27 November 2025 – 7 February 2026
Charlottenstrasse 24, Berlin
Opening: 28 November, 19:00 – 21:00
Galerie Thomas Schulte is ending the season with Rotation, a new group exhibition that places the decades-long creative exchange among its own artists at the centre. The show brings together the conceptual and formal approaches of eight artists across a timeline stretching from the late 1960s to the present.
Works by Richard Deacon, Lena Henke, Franka Hörnschemeyer, Matt Mullican, Leunora Salihu, Fred Sandback, Dan Walsh, and Jonas Weichsel demonstrate how abstraction, structure, system, and the relationship with space can be addressed through radically different methods. The title “Rotation” refers both to the artists’ cyclical presence in the gallery programme and to the internal movement within each work: the folding of form, the slight shift of a line, the transformation of volume into a new spatial proposition…

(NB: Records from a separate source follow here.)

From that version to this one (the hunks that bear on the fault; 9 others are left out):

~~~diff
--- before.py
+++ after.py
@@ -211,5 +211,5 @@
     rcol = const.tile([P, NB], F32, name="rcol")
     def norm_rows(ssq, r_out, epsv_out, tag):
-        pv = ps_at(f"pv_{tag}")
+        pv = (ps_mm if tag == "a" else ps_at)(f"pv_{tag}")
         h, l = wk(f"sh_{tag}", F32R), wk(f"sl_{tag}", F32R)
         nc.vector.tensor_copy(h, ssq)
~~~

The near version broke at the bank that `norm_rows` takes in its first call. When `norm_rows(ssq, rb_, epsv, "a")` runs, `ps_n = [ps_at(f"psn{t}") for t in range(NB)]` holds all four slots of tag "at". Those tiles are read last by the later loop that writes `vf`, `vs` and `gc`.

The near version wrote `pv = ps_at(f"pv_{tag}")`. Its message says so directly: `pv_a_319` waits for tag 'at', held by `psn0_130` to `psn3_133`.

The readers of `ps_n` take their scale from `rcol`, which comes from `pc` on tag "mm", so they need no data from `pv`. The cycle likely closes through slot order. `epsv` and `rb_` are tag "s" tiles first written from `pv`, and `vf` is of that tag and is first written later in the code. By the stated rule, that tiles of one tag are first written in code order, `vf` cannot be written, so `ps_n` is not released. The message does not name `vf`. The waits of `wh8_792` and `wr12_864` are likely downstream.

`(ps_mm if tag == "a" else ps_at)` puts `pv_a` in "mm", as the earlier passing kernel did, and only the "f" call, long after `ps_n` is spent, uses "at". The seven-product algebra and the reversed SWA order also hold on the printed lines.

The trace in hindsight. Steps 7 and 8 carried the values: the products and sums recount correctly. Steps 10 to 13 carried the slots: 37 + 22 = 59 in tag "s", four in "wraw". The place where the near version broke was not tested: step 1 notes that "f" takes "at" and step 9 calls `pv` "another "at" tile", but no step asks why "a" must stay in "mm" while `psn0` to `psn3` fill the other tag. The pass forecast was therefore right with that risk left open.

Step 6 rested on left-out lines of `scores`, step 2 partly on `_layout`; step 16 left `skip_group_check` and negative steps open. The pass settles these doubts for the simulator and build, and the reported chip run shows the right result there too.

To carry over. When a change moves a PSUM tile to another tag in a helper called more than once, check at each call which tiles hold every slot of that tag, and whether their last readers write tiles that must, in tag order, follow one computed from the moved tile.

The Language of the Exhibition: Form, System, and a Silent Dialogue
The works span a broad spectrum of material and scale:
- Deacon’s organic twists,
- Henke’s sculptures that rewrite the relationships between body, city, and surface,
- Hörnschemeyer’s interventions that cut and reconstruct architecture,
- Mullican’s symbolic cosmologies,
- Salihu’s structures carrying kinetic potential,
- Sandback’s linear tension that hovers between absence and presence,
- Walsh’s rhythmic arrangements,
- Weichsel’s optical density…
When brought together, they create a quiet space of negotiation inside the gallery. Each piece offers a closed universe within its own system, yet when it touches the work beside it, it invites a rethinking of those very boundaries.

A Threshold in Berlin
For many years, Galerie Thomas Schulte has been an institution in Berlin’s contemporary art scene that gathers artists from different generations under the same roof. Rotation makes this polyphonic structure visible and allows the evolution of the programme over time to be traced.
The selection does not simply ask visitors to stand in front of individual works; it invites them to discover the new meanings that emerge in the transitions, the empty spaces, and the spatial intervals between them.